Large teams develop and small teams disrupt science and technology
Increases in team size have been attributed to the specialization of scientific activities, improvements in communication technology, or the complexity of modern problems that require interdisciplinary solutions.
This shift in team size raises the question of whether and how the character of the science and technology produced by large teams differs from that of small teams.

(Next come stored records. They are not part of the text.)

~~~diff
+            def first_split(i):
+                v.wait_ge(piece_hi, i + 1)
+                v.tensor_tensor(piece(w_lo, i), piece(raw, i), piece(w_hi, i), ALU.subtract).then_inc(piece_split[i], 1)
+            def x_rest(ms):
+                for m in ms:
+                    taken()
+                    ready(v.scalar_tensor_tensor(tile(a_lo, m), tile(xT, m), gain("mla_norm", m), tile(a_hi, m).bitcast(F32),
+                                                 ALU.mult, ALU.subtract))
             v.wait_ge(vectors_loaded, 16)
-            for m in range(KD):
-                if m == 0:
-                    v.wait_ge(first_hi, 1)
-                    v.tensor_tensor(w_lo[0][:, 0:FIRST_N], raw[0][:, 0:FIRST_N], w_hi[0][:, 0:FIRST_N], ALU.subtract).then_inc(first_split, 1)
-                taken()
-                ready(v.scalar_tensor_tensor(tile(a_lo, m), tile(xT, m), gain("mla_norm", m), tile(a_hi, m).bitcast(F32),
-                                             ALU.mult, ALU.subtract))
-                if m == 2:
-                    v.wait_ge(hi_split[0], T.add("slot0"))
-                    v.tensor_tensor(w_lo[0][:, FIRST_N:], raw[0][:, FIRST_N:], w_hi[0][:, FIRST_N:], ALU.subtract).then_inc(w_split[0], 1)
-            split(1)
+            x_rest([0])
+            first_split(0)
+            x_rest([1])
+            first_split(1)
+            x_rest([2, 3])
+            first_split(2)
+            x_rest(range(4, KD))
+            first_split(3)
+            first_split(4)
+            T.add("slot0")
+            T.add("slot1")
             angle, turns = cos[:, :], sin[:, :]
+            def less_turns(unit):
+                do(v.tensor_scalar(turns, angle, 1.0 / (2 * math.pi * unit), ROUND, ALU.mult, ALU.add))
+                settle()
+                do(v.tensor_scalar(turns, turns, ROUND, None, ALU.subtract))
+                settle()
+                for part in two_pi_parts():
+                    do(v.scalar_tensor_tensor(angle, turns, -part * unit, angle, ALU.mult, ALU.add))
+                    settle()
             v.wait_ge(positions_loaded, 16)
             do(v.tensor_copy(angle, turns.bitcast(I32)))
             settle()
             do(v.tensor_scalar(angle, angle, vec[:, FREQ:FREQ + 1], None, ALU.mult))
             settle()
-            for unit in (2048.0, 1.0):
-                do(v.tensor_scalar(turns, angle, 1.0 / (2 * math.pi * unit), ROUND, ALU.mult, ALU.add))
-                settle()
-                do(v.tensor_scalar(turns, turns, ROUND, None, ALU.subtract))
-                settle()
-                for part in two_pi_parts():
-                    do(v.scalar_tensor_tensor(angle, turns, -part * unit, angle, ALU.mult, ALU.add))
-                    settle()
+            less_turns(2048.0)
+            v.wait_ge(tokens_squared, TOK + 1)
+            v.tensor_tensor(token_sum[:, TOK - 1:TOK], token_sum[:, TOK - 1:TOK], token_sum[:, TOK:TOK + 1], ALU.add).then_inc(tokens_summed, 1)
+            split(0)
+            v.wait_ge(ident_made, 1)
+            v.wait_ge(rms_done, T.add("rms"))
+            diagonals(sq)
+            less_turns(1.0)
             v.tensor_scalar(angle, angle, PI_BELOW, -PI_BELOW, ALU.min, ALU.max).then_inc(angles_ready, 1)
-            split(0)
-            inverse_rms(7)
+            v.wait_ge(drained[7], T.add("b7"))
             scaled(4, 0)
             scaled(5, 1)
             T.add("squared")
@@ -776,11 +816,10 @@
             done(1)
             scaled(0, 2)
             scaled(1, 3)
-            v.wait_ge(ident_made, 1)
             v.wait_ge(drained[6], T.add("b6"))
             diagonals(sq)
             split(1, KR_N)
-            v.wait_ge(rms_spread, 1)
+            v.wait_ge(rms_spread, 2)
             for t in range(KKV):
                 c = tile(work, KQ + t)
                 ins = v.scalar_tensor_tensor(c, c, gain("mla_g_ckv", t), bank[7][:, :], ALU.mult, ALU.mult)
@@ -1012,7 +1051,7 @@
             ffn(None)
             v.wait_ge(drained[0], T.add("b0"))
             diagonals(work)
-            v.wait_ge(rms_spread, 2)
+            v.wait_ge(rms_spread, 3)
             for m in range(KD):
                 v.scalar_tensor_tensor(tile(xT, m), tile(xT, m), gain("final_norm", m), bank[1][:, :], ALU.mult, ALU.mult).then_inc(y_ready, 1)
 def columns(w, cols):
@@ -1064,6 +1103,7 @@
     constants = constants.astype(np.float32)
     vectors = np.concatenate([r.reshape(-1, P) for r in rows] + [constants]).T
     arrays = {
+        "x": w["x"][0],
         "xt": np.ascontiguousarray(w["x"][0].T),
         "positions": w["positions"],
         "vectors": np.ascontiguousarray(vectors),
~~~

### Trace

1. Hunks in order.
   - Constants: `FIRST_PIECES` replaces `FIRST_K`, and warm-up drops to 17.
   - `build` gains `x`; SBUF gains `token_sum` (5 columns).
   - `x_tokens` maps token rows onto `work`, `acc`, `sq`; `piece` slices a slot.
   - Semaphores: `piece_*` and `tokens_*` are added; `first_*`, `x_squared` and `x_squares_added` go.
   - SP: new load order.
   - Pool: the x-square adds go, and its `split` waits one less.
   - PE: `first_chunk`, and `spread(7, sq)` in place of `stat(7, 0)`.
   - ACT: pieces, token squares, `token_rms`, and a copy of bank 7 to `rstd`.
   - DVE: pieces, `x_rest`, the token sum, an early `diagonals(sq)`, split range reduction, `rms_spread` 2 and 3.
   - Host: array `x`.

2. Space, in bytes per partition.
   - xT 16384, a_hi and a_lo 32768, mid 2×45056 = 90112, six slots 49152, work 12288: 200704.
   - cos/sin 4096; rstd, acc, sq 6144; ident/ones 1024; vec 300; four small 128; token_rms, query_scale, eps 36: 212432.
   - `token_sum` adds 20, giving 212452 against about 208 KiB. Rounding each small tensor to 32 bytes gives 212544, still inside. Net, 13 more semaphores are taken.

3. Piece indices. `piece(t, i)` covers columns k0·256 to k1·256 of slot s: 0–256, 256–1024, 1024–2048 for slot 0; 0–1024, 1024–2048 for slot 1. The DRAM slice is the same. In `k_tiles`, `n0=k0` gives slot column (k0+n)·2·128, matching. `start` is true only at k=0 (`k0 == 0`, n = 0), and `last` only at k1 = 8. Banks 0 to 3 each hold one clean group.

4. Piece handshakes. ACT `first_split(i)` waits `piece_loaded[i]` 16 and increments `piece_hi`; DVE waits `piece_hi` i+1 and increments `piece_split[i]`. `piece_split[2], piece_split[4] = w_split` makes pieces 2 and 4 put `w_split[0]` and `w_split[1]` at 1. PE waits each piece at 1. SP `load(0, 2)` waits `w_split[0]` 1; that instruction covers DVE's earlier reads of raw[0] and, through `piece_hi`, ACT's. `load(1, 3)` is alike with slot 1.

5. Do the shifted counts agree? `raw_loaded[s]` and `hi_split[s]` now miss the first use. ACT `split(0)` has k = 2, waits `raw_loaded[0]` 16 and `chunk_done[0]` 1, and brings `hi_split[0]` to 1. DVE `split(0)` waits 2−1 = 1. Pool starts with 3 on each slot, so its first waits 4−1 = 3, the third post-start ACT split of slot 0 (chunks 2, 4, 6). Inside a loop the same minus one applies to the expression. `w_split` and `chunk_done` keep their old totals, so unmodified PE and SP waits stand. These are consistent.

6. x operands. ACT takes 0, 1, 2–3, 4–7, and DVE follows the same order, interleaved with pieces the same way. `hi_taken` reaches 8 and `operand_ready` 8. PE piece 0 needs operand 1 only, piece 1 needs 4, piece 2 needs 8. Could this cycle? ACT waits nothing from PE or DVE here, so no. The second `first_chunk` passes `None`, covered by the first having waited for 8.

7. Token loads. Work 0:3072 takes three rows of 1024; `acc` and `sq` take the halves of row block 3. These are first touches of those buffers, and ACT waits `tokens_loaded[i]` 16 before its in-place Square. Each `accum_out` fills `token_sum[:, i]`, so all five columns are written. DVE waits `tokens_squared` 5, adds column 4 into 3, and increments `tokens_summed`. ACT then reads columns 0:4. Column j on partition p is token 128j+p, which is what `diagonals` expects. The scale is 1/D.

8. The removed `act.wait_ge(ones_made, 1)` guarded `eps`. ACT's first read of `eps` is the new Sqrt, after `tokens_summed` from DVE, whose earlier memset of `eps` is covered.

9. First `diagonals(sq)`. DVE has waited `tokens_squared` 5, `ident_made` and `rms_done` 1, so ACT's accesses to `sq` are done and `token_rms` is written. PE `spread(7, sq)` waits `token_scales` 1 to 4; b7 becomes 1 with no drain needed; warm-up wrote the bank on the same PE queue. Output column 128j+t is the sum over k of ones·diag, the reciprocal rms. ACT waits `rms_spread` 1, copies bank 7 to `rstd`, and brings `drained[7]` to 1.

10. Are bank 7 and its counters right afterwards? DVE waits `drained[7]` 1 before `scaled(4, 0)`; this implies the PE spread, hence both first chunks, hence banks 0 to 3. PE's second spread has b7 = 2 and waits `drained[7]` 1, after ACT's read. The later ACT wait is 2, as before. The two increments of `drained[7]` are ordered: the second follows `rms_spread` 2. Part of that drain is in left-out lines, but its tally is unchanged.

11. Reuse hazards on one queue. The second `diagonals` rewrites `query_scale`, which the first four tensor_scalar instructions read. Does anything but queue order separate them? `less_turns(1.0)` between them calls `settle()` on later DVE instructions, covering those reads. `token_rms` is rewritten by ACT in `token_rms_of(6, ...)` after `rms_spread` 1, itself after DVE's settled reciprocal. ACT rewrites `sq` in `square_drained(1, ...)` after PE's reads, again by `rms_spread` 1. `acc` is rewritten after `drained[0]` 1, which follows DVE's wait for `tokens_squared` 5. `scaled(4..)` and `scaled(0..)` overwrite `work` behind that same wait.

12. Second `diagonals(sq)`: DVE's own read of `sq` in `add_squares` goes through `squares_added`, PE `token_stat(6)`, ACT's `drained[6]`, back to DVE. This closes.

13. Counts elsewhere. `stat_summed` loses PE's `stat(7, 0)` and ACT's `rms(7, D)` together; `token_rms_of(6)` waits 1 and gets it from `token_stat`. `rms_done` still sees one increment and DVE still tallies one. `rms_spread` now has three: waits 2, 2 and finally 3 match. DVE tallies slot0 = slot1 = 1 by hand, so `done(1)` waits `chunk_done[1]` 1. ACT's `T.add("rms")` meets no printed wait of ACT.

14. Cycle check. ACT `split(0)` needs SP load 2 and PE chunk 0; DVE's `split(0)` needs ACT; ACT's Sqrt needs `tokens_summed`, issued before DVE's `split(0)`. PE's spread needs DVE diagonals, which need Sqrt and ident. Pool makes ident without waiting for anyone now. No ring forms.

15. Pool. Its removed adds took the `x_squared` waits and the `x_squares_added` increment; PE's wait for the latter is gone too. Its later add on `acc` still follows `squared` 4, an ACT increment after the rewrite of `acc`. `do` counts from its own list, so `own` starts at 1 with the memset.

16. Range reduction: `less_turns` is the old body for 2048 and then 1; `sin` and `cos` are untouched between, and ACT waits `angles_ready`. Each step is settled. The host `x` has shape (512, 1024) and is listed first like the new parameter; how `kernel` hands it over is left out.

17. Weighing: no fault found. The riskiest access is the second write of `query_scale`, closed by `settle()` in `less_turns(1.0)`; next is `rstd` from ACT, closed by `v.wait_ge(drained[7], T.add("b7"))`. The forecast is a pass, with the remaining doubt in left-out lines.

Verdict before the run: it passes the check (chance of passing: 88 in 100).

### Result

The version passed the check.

In the period analyzed, 1954–2014, smaller teams have tended to disrupt science and technology with new ideas and opportunities, whereas larger teams have tended to develop existing ones.
Work from larger teams builds on more-recent and popular developments, and attention to their work comes immediately.
By contrast, contributions by smaller teams search more deeply into the past, are viewed as disruptive to science and technology and succeed further into the future—if at all.
Observed differences between small and large teams are magnified for higher-impact work, with small teams known for disruptive work and large teams for developing work. Differences in topic and research design account for a small part of the relationship between team size and disruption; most of the effect occurs at the level of the individual, as people move between smaller and larger teams. These results demonstrate that both small and large teams are essential to a flourishing ecology of science and technology, and suggest that, to achieve this, science policies should aim to support a diversity of team sizes.

Quantifying disruption.
a, Simplified illustration of disruption. Three citation networks comprising focal papers (blue diamonds), references (grey circles) and subsequent work (rectangles). Subsequent work may cite the focal work (i, green), both the focal work and its references (j, red) or just its references (k, black). Disruption, D, of the focal paper is defined by the difference between the proportion of type i and j papers pi − pj, which equals the difference between the observed number of these papers ni − nj divided by the number of all subsequent works ni + nj + nk. A paper may be disrupting (D = 1), neutral (D = 0) or developing (D = −1).
b, The distribution of disruption across 25,988,101 WOS journal articles published between 1900 and 2014. On this distribution, we mark the BTW-model (D = 0.86, top 1%) and Bose–Einstein condensation articles (D = −0.58, bottom 3%) along with several samples used to validate D. This includes
(1) 104 ‘disruptive’ articles (disruption mean E(D) = 0.215, top 2%) and 86 ‘developing’ articles
(E(D) = −0.011, bottom 13%) nominated by a surveyed panel of 20 scholars across fields;
(2) 877 Nobelprize-winning papers published between 1902 and 2009 (E(D) = 0.10, top 2%);
(3) 22,672 review articles (E(D) = −0.0009, bottom 46%) and
1,338,808 original research articles that they review (E(D) = 0.0008, top 23%); and
(4) 148,303 articles that headline prominent prior work by mentioning
one or more cited authors in the title (E(D) = −0.0049, bottom 24%).
c, We select titles from 24,174,022 articles published between 1954 and 2014 and assign them to one of two groups, disrupting (D > 0) or developing (D < 0) articles. For the 1,033,879 words observed in both groups, we calculate the ratio of frequency in disrupting versus developing articles, r. We visualize differences in the content and writing style between these two groups in terms of verbs, nouns, and adverbs and prepositions (from left to right).
To facilitate comparison, we visualize r in green if r > 1, and 1/r in red otherwise.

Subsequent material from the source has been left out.